# Task item
Produce an exact copy of the first line of the data below and each line after it, please, up to and including the one with "TILES:EXPERTS + 2 * TILES]".
Material supplied section start
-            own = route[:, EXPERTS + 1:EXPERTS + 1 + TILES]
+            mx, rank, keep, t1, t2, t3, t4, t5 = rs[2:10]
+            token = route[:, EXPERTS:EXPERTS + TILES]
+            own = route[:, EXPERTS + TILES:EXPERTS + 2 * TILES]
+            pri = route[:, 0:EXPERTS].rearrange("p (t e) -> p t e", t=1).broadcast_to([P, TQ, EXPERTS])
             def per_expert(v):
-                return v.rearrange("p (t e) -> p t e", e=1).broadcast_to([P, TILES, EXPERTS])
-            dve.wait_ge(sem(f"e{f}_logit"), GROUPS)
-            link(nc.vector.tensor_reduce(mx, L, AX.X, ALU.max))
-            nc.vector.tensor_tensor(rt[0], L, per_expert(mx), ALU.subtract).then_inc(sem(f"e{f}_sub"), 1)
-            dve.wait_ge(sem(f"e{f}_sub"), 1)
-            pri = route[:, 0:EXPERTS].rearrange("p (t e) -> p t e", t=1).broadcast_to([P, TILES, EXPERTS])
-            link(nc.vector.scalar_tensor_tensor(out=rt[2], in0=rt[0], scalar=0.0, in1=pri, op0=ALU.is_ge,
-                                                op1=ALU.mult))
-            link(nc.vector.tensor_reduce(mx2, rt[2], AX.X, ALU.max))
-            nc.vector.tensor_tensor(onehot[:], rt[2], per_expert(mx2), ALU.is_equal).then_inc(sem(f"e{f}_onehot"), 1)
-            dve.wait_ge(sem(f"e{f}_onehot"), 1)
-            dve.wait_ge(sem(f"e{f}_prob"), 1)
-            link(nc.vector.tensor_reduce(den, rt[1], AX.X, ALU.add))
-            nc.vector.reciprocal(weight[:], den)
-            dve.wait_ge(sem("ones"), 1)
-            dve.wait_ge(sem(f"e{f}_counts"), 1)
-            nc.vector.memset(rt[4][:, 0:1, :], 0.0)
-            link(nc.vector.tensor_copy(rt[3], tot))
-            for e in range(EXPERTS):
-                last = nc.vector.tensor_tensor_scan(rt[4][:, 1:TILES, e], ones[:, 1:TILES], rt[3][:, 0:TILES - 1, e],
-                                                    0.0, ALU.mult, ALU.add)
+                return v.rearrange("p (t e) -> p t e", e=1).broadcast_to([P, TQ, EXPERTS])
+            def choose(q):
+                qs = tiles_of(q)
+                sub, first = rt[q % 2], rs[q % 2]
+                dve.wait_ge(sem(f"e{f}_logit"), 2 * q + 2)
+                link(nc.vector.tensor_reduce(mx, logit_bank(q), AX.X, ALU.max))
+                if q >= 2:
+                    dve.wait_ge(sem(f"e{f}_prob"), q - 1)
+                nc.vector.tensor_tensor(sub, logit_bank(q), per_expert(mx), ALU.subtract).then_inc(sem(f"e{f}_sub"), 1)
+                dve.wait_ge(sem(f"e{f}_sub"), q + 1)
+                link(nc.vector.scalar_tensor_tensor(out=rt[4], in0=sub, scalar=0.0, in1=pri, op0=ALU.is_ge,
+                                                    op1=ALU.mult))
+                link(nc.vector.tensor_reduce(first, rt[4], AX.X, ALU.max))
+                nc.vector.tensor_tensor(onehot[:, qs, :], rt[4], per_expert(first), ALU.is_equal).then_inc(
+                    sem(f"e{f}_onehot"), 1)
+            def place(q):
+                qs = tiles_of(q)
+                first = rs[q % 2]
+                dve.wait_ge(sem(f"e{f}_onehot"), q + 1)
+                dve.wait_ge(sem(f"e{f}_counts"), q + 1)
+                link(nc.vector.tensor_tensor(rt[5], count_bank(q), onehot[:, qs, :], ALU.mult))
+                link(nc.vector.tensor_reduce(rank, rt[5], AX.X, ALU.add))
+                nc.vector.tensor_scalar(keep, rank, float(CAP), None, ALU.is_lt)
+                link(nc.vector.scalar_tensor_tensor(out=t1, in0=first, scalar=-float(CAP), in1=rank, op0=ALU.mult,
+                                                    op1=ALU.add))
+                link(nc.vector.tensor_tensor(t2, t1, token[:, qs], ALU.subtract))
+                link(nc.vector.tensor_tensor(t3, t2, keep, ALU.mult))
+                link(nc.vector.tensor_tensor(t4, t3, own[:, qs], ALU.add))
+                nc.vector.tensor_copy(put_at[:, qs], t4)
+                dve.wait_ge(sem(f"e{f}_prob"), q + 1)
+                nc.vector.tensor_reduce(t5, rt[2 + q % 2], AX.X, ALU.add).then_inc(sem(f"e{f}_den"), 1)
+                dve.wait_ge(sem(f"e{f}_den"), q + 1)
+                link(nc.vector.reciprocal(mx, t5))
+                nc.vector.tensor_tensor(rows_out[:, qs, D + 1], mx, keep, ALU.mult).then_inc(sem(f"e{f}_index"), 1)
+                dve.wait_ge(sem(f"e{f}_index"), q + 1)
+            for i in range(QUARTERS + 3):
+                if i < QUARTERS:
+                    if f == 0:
Material supplied section end
# Solved exercise
-            own = route[:, EXPERTS + 1:EXPERTS + 1 + TILES]
+            mx, rank, keep, t1, t2, t3, t4, t5 = rs[2:10]
+            token = route[:, EXPERTS:EXPERTS + TILES]
+            own = route[:, EXPERTS + TILES:EXPERTS + 2 * TILES]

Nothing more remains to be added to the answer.